2.2.3. Implication des fonctions exécutives

Partant de la définition des fonctions exécutives – processus qui se met en place pour faciliter l’adaptation du sujet à des situations nouvelles, notamment lorsque les routines d’actions, c’est-à-dire les habiletés cognitives surapprises, ne peuvent suffire – nous constatons immédiatement que la conduite fait sans cesse appel à des situations nouvelles et non routinières et donc aux fonctions exécutives. Cependant, la littérature dans le champ de la psychologie de la conduite ne fait que rarement intervenir les processus exécutifs pour décrire les fonctions cognitives impliquées. En général, on fait surtout état de l’intervention du système attentionnel, sans aller plus loin. Par exemple, Meulemans (2000), dans un chapitre d’ouvrage consacré aux processus cognitifs indispensables pour une conduite sécuritaire, discute de rôle de la perception, de la mémoire, de l’attention mais finalement assez peu des fonctions exécutives.

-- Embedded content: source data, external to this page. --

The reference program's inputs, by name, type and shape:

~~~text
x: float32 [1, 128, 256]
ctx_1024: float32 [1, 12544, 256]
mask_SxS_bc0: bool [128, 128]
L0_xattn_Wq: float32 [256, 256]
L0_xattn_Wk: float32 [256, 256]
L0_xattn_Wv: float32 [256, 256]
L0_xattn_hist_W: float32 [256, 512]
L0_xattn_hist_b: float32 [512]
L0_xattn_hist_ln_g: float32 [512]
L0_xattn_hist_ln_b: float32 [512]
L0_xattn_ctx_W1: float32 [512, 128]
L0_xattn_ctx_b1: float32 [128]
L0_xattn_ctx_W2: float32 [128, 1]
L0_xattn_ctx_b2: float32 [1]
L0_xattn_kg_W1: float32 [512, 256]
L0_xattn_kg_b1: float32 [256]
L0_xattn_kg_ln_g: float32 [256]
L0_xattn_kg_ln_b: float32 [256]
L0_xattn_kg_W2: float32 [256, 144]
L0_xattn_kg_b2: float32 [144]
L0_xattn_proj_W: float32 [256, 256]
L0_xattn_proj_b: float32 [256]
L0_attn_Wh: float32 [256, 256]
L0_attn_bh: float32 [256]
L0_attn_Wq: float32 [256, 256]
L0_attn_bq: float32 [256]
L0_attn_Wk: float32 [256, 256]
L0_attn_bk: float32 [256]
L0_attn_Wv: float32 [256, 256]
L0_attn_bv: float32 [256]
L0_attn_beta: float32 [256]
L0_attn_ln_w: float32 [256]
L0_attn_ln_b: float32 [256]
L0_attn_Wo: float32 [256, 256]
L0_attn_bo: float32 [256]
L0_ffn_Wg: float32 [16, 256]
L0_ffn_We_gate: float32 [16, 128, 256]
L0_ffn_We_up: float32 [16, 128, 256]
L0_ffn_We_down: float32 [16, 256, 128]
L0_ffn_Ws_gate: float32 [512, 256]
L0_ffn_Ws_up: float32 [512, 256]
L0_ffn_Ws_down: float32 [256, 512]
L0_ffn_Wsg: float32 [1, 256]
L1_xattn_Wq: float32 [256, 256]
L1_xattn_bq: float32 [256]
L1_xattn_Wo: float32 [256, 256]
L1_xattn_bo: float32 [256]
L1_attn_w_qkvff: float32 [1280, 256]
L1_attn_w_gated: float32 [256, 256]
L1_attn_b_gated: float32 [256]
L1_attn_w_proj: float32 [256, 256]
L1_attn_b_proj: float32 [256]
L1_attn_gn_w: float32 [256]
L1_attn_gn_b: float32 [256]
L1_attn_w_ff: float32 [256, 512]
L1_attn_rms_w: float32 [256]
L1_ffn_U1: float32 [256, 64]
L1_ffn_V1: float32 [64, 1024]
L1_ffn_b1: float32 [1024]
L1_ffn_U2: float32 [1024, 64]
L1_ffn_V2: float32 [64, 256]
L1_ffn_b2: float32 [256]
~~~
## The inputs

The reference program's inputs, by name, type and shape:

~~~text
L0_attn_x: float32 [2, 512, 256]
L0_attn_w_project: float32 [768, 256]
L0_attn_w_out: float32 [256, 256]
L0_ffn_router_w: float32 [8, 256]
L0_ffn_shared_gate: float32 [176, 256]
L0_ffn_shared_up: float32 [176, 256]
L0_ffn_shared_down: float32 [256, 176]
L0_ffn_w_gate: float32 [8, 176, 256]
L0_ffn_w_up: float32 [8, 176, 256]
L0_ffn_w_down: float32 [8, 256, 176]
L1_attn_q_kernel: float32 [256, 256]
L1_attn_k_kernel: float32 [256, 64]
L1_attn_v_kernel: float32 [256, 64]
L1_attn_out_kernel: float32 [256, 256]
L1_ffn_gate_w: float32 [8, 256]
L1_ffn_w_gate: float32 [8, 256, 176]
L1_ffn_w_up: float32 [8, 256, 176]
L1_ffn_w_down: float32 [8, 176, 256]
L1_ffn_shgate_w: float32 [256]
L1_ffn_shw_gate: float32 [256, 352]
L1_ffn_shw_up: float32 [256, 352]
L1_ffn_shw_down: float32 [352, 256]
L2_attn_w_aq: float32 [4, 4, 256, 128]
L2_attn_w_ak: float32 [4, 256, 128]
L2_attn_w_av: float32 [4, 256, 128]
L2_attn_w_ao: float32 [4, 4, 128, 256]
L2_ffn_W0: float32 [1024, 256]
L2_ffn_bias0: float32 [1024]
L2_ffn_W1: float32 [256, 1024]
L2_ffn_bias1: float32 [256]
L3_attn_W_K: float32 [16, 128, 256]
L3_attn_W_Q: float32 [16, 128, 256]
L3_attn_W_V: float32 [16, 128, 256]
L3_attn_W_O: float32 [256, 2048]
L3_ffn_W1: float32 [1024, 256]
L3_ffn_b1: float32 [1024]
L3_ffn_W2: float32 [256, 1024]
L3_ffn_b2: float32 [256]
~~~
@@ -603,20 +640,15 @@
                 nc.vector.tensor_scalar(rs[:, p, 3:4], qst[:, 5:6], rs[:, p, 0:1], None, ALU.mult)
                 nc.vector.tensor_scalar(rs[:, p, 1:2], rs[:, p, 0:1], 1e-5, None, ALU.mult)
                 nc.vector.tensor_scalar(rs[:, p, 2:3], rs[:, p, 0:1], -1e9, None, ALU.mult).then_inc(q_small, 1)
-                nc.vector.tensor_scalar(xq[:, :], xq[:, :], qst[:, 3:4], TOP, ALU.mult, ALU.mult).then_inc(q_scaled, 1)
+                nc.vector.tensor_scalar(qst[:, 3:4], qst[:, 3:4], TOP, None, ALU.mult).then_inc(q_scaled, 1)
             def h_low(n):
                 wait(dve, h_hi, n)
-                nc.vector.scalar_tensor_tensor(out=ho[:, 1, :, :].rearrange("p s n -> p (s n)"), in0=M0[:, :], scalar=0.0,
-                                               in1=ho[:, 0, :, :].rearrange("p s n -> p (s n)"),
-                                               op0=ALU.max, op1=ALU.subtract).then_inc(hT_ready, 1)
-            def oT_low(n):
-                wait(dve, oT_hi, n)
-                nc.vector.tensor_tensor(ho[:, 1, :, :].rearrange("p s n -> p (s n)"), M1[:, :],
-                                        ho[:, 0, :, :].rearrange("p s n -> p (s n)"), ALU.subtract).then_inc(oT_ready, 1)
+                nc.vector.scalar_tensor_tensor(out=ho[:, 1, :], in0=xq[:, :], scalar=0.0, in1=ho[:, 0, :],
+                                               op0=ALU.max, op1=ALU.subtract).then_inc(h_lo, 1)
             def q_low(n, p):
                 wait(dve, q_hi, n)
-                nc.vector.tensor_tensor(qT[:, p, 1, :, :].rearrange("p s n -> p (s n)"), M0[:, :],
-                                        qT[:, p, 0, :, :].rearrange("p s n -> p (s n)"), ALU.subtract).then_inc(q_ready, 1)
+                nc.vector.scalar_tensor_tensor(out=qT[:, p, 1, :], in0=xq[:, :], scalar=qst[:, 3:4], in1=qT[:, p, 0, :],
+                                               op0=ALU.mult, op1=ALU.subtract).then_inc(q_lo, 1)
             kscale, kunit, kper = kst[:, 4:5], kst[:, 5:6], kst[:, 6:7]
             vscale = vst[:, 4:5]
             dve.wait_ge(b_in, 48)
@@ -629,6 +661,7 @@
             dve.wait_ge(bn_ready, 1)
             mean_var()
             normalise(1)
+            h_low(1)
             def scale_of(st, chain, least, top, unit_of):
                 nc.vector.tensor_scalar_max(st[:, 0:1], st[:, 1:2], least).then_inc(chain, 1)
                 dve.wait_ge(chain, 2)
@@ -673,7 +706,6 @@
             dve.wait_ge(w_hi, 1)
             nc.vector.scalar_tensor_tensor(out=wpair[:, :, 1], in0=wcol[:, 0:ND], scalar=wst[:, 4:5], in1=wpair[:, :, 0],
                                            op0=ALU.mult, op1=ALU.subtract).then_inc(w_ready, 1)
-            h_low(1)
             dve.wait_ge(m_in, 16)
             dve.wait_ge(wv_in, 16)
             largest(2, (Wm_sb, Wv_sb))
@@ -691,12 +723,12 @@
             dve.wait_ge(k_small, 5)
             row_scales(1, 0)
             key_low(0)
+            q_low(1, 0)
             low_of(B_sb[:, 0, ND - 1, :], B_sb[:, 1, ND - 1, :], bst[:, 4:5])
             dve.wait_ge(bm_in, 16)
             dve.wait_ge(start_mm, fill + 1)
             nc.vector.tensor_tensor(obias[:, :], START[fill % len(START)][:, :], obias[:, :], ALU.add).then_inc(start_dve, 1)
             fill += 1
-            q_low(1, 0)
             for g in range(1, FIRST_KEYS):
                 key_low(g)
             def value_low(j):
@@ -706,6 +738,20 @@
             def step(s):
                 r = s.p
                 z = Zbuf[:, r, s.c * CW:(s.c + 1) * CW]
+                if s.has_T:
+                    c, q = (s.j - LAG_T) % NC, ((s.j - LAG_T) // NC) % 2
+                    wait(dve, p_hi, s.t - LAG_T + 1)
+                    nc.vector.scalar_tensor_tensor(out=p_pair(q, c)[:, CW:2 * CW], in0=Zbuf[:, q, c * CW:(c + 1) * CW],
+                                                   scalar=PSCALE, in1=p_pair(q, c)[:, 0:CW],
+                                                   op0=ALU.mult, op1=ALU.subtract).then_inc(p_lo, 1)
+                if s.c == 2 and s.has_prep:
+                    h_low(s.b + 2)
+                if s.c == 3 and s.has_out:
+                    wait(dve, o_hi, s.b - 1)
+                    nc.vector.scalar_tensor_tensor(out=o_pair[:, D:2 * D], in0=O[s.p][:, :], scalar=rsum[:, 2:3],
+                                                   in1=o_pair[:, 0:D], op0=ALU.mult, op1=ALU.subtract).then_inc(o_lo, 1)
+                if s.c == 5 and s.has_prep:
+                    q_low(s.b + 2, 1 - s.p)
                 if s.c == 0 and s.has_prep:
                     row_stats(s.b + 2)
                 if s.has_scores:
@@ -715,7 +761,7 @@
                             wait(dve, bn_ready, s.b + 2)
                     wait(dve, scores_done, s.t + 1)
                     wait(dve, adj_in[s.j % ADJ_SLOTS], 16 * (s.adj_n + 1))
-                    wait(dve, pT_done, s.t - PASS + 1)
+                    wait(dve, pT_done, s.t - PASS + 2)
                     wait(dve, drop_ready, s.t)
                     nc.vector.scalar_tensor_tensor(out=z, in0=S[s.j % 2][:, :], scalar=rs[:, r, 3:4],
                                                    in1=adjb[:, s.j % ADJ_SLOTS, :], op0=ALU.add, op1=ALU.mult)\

En revanche, c’est avec les études en neuropsychologie que l’on commence seulement à s’intéresser au risque d’accident et à la compétence de conduite des patients avec des troubles des fonctions exécutives. En effet, on trouve aujourd’hui dans la littérature un certain nombre de recherches concernant la conduite automobile et les déficits exécutifs. Ces études s’intéressent particulièrement aux patients avec lésions frontales , au vieillissement normal ou encore au vieillissement pathologique . Ces études s’accordent toutes sur le fait que des déficits exécutifs peuvent entraîner des difficultés à la reprise de la conduite lorsqu’il s’agit de patients qui ont eu un accident cérébral, ou des difficultés pour continuer à conduire, comme cela peut être le cas dans les pathologies dégénératives, telles que la maladie d’Alzheimer ou la maladie de Parkinson. Cependant, l’évaluation des fonctions exécutives se fait la plupart du temps avec des tests d’évaluation globale du fonctionnement exécutif, comme le WCST ou la Tour de Londres , et les fonctions impliquées ne sont pas clairement identifiées. Par exemple, l’équipe de Rizzo et Uc a publié un certain nombre d’études sur la conduite automobile chez des patients avec maladie d’Alzheimer, de Parkinson ou chez des patients avec traumatisme crânien grave, avec dans chaque étude une évaluation détaillée du fonctionnement cognitif . Cependant, pour leurs analyses, ils ne différencient pas les fonctions cognitives mesurées pour les mettre en rapport avec la compétence de conduite mais ils calculent un score cognitif global « cogstat » 1 utilisé pour comparer les patients et les témoins et pour le comparer à la performance en situation de conduite. Le « cogstat » rassemble des tests d’attention sélective, d’attention divisée (paradigme de double tâche), une mesure du champ visuel utile (UFOV), le test des codes de la WAIS (Wechsler Adult Intelligence Scale) ou encore le TMT A et B.

En définitive, la conduite automobile telle que nous l’avons définie implique un grand nombre de processus cognitifs simples et complexes. La section suivante présente le cadre conceptuel que nous avons retenu comme modèle de la conduite, celui de Brouwer .

Notes
1.

A partir des performances individuelles à chaque test, un score standard T est calculé (moyenne = 50, écart-type = 10) puis la moyenne entre les différents scores T est calculée et correspond à ce score global « cogstat ».